Update terminology for routing devices in VPN documentation

fabferri · web-flow · commit bc0411c8d895 · 2026-01-14T11:56:22.000Z
Selective traffic encryption
diff --git a/articles/vpn-gateway/site-to-site-high-bandwidth-tunnel.md b/articles/vpn-gateway/site-to-site-high-bandwidth-tunnel.md
@@ -97,7 +97,7 @@ To ensure predictable routing, advertise different on-premises IP network prefix
 
 **Option 2 – Route precedence using more specific network prefixes**
 
-Advertise more specific (longer subnet masks) on‑premises IP network prefixes over the IPsec tunnels than the on-premises prefixes you advertise over the ExpressRoute circuit. Because Azure and on‑premises routers both select routes based on longest prefix match (LPM), these more specific prefixes learned through the IPsec tunnel will take precedence over the less specific prefixes learned through ExpressRoute. This ensures that traffic destined for those networks follows the encrypted IPsec path rather than the unencrypted ExpressRoute path.

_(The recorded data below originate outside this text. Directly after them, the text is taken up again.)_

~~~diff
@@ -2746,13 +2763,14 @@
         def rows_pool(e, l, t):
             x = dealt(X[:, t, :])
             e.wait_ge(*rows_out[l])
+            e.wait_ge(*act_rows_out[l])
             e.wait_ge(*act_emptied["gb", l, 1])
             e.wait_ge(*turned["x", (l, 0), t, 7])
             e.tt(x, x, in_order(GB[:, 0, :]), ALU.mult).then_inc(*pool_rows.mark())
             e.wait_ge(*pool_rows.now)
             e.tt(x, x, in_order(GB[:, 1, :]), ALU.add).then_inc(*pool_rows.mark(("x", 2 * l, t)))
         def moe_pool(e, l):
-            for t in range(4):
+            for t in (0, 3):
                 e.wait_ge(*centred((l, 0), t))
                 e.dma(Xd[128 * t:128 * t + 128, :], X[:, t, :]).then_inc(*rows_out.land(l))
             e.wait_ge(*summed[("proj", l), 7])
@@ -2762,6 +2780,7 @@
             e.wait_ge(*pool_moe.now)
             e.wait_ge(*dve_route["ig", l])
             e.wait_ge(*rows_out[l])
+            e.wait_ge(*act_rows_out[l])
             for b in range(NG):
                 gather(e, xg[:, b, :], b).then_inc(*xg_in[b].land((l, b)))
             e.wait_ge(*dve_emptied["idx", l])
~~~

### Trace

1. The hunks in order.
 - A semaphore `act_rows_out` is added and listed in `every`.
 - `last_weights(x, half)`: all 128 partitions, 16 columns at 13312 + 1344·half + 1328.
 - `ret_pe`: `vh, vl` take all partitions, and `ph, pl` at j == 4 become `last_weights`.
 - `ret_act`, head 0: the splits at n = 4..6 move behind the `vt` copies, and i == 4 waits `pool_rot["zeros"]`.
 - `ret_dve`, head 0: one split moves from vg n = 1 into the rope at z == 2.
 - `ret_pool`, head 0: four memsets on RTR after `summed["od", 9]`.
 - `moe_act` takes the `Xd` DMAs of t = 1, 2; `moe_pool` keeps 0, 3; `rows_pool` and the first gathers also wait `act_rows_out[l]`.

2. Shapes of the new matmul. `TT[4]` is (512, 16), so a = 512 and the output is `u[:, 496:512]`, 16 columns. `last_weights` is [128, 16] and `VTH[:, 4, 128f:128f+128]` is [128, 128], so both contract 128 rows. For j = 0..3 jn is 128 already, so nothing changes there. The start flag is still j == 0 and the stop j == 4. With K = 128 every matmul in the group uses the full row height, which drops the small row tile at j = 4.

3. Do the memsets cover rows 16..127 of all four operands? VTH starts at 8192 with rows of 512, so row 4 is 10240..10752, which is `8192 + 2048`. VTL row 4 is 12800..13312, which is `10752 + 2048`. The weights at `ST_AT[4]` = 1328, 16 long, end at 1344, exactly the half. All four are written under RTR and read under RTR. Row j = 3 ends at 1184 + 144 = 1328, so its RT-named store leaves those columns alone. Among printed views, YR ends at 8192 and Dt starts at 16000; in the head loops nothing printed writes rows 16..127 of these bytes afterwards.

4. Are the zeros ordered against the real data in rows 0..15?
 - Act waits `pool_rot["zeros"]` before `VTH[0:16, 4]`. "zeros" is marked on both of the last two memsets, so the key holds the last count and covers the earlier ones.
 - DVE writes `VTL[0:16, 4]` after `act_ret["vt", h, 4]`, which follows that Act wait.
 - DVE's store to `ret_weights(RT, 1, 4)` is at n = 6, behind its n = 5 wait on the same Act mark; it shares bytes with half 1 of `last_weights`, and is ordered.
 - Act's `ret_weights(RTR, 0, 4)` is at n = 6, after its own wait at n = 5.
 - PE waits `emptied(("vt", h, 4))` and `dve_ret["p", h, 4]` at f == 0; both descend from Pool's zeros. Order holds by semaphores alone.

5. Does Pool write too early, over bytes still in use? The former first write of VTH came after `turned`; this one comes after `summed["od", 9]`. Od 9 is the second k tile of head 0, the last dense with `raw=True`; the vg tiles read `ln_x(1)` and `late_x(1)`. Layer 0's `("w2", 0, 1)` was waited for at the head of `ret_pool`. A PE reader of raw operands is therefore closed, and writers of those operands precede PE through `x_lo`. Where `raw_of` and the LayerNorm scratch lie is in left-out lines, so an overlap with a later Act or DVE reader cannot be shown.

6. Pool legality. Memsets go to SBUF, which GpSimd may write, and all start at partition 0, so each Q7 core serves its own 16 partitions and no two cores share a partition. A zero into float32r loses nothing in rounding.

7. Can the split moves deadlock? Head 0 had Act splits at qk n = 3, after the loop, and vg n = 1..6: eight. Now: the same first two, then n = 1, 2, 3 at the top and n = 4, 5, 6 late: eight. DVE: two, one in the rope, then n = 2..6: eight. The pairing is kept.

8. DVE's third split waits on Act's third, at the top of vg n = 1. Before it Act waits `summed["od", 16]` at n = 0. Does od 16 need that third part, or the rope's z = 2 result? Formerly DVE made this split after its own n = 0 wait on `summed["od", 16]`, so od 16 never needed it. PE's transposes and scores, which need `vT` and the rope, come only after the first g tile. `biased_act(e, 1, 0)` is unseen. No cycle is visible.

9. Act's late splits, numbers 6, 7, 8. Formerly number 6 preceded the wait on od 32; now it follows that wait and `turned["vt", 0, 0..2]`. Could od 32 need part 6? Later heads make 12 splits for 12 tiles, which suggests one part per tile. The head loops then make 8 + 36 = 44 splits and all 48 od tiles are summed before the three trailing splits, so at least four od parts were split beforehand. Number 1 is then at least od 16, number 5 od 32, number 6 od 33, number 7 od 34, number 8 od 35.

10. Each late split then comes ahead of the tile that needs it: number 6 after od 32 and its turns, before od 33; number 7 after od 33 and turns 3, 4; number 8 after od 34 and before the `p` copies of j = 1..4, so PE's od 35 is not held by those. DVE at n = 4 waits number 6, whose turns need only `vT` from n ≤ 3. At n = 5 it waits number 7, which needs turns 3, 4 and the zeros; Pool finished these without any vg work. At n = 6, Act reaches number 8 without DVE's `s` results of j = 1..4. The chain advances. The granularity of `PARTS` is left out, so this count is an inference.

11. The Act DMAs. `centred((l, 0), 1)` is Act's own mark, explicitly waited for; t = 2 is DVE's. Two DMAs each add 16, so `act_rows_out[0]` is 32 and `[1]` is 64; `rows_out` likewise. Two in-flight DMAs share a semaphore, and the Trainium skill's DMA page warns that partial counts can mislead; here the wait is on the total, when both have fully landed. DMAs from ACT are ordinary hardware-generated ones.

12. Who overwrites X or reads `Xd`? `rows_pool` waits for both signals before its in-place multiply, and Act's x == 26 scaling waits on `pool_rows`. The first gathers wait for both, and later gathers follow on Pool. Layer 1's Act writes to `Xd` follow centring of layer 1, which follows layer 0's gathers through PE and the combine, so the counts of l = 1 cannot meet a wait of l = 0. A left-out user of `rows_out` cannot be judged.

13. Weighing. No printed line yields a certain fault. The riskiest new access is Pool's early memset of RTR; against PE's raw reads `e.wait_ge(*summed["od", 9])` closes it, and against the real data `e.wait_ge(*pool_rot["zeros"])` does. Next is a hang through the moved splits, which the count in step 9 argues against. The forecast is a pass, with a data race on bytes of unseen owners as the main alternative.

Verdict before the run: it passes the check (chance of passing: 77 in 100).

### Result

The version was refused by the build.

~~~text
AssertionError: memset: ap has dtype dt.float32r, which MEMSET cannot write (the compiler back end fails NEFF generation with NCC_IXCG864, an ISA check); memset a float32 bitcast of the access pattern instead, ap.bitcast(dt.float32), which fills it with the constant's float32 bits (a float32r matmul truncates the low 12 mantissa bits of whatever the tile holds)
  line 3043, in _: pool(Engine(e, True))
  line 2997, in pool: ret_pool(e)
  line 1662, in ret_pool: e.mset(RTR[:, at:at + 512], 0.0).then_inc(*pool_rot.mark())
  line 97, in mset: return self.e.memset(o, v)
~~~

+Advertise more specific (longer subnet masks) on‑premises IP network prefixes over the IPsec tunnels than the on-premises prefixes you advertise over the ExpressRoute circuit. Because Azure and on‑premises devices both select routes based on longest prefix match (LPM), these more specific prefixes learned through the IPsec tunnel will take precedence over the less specific prefixes learned through ExpressRoute. This ensures that traffic destined for those networks follows the encrypted IPsec path rather than the unencrypted ExpressRoute path.
 
 These considerations apply regardless of whether static or dynamic routing is used for the IPsec tunnels.